Мой знакомый, солдат и поэт, выжил в Кракове. Историю дедушки Мейера и бабушки Мины ему после войны рассказал их друг-поляк.
2.
– Сендзишов… – вздохнул нью-йоркский раввин Хаскель Бессер. – Я как раз недавно думал о Сендзишове. Мы ехали в санях через Шамони, возница укрыл нам ноги бараньей шкурой. Я почувствовал запах шкуры и сказал жене: мне этот запах откуда-то знаком. В гостиничном номере мы сели у открытого окна и смотрели на Альпы. Пошел снег. Я сказал: уже знаю…

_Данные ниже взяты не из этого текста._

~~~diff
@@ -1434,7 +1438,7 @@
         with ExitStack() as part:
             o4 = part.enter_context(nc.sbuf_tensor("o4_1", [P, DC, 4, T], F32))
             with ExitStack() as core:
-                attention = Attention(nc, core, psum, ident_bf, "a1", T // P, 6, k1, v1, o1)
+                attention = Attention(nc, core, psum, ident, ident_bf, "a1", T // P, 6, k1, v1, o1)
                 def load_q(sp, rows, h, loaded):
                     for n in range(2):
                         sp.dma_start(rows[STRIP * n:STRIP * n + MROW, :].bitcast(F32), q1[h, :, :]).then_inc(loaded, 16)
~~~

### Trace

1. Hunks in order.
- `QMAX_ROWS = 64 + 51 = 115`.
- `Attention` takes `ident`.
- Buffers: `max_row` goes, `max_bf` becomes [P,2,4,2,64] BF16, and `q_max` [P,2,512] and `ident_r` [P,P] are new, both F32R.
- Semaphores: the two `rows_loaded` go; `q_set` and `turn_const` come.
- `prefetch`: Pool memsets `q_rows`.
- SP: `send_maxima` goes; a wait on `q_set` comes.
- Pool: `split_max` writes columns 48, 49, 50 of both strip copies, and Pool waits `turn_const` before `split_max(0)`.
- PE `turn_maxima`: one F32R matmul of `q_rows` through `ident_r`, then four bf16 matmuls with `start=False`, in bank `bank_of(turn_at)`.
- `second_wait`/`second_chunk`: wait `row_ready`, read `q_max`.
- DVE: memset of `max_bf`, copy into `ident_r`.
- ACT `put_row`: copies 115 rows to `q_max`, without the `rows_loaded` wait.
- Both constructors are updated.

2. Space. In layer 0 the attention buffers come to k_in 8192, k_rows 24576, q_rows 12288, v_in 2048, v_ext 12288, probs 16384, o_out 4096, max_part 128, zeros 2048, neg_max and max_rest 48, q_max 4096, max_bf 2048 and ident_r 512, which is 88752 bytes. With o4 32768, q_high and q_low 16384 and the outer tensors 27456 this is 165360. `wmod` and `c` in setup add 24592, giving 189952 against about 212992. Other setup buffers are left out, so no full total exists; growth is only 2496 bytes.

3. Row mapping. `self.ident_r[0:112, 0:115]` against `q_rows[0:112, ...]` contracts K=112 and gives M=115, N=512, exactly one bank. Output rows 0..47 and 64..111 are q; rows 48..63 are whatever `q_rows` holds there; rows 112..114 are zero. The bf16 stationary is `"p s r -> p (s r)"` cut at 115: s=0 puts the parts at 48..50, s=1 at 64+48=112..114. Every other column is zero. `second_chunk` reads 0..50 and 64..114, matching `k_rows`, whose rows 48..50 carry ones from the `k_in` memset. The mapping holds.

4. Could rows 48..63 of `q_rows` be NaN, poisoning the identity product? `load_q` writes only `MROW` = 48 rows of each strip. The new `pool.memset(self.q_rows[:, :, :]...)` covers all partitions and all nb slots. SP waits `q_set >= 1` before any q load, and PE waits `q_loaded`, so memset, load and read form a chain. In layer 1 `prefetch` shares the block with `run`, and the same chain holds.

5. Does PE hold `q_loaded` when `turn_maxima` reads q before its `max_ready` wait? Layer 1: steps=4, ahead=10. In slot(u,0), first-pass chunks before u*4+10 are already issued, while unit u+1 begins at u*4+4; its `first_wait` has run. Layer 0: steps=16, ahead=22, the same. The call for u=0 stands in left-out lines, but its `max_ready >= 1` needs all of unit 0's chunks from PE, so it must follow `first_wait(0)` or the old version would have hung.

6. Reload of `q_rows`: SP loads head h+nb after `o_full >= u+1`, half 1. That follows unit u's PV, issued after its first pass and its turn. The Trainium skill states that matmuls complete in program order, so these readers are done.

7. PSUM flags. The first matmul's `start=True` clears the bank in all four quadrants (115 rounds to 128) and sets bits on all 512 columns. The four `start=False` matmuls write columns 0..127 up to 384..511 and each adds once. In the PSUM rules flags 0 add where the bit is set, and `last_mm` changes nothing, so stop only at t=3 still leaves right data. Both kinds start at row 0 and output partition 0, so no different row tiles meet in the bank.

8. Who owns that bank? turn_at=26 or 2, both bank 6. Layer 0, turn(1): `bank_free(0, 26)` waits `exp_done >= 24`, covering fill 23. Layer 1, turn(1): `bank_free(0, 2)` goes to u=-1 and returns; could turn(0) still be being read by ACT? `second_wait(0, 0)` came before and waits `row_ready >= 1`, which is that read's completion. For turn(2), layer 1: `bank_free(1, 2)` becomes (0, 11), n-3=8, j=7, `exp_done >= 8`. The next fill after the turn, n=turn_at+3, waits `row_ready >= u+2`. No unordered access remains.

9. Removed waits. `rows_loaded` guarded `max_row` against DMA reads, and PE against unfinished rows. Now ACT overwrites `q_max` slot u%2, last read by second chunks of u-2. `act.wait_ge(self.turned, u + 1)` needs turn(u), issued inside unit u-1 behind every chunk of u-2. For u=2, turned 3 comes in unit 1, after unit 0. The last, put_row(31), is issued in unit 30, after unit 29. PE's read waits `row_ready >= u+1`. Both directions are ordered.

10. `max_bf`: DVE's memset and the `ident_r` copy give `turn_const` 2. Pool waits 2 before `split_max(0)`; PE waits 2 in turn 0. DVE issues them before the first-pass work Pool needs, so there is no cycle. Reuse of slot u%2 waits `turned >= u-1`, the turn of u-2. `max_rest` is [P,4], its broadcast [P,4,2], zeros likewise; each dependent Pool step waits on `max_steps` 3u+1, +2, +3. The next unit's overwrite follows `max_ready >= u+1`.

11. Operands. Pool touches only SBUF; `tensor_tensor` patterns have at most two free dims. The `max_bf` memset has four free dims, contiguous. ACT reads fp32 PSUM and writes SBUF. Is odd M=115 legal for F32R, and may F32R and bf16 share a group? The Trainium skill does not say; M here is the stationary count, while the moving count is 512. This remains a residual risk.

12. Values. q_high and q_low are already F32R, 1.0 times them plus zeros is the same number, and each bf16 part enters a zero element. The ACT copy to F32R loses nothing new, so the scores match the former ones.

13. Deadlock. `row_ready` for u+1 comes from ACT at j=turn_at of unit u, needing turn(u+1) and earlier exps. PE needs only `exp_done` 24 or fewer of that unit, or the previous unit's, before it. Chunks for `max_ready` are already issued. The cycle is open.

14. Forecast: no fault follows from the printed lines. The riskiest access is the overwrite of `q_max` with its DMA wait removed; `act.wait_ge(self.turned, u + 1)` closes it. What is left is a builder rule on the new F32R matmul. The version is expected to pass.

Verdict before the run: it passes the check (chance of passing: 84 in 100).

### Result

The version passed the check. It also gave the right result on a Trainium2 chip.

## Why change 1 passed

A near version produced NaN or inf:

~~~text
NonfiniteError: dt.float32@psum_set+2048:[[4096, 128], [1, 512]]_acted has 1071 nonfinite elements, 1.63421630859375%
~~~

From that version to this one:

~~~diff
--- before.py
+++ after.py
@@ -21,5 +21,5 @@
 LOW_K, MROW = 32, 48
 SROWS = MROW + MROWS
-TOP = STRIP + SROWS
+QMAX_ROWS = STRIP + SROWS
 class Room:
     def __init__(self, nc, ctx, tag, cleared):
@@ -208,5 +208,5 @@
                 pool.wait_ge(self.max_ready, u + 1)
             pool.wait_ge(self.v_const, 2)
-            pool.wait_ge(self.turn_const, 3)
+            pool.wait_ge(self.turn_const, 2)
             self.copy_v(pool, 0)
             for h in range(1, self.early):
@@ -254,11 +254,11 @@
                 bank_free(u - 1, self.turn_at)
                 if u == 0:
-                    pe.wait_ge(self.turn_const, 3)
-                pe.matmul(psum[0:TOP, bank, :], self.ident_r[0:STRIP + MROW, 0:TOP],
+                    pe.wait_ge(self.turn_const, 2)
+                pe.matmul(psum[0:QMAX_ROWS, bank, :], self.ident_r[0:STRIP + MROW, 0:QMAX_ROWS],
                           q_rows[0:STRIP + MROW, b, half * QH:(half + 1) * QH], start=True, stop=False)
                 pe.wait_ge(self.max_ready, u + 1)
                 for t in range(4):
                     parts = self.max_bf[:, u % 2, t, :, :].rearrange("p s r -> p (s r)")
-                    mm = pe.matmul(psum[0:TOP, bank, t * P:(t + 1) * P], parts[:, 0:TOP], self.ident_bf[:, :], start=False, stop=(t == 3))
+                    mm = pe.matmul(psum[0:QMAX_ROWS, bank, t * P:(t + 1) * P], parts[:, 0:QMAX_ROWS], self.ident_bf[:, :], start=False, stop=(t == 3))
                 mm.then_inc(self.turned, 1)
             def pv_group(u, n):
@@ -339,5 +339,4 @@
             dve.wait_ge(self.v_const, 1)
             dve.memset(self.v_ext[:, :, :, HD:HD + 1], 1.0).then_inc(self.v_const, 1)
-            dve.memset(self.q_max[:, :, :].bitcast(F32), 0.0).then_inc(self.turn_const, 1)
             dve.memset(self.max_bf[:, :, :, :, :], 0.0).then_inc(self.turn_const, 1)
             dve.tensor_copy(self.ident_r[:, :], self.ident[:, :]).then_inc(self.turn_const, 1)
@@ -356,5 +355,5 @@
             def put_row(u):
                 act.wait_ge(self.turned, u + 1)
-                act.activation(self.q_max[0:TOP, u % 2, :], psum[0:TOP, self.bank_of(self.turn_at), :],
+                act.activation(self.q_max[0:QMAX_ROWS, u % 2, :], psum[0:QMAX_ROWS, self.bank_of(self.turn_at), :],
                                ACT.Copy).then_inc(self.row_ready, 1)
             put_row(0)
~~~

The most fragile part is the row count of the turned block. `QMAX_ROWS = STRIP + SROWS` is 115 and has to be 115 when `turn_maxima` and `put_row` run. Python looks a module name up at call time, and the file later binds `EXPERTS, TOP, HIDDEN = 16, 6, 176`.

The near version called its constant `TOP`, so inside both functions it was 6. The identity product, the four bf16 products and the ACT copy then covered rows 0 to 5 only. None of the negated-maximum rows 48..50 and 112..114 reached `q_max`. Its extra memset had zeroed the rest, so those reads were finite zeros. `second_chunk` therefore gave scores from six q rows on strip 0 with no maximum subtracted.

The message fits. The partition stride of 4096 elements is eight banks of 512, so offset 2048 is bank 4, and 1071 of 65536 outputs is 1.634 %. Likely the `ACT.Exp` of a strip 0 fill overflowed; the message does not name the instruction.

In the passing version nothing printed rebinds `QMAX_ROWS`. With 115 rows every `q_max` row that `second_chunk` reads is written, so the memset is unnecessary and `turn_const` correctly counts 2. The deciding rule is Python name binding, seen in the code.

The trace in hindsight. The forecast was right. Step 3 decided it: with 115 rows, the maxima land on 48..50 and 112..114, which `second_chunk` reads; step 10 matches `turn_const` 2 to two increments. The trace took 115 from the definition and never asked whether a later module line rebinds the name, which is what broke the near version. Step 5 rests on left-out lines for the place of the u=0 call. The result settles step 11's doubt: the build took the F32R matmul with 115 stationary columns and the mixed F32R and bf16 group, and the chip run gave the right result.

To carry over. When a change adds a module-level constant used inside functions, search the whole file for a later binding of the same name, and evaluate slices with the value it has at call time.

Я ехал в санях в Крыницу, шел снег, возница набросил нам на ноги баранью шкуру. Рядом со мной сидела толстая женщина и без умолку болтала. Рассказывала о родственниках и соседях, о чьих-то похоронах, о чьей-то свадьбе – и все из Сендзишова. Ее фамилия была Зильберман. Имени не помню… Снежинки оседали у меня на ресницах, дул ветер, я подтянул шкуру повыше и почувствовал резкий запах лохм, обшитых шершавым протертым сукном. Зильберман удивлялась, что мне холодно, спросила, как меня зовут. “Хаскель? Как моего брата”, – и начала рассказывать о его школьных успехах. Зиму я всегда проводил в Пивничной, но в тот год моя сестра вышла замуж, и мне хотелось побыть с ней. В Шамони я все время думал о Пивничной, о Крынице и о Сендзишове, где никогда не был…
3.
Если бы это происходило в рассказе Зингера, толстуха в санях знала бы душераздирающую сендзишовскую историю. И уж наверняка бы слышала о дедушке Мейере и бабушке Мине, чья судьба стала местной легендой, с волнением передаваемой из уст в уста. Но снег шел, и сани катили, и Зильберман рассказывала свои байки очень давно, ДО ВСЕГО. Зеленое кресло еще стояло в столовой, дедушка спокойно кашлял, и никакой истории еще не было.
Если бы это происходило у Зингера, о бабушке Мине и дедушке Мейере могла бы рассказать тетя Ентл, та самая, в чепце, украшенном стеклярусом и отделанном лентами – желтой, красной, зеленой и белой. Она обожала удивительные и жуткие истории: про князя, который жег черные свечи и жил с женщиной-демоном, про рыжую Дашу, которую хам-учитель отхлестал ремнем… Но это были самые ужасные происшествия из тех, о которых тетя Ентл слыхала. Про бабушку Мину, которую – в награду – убили последней, Зингер не писал. Он боялся касаться Холокоста. Даже нечистые духи, демоны, дибуки, упыри и черти из его рассказов боялись. Они не заглядывали в ад, выстланный ковром, с зеленым бархатным креслом на почетном месте.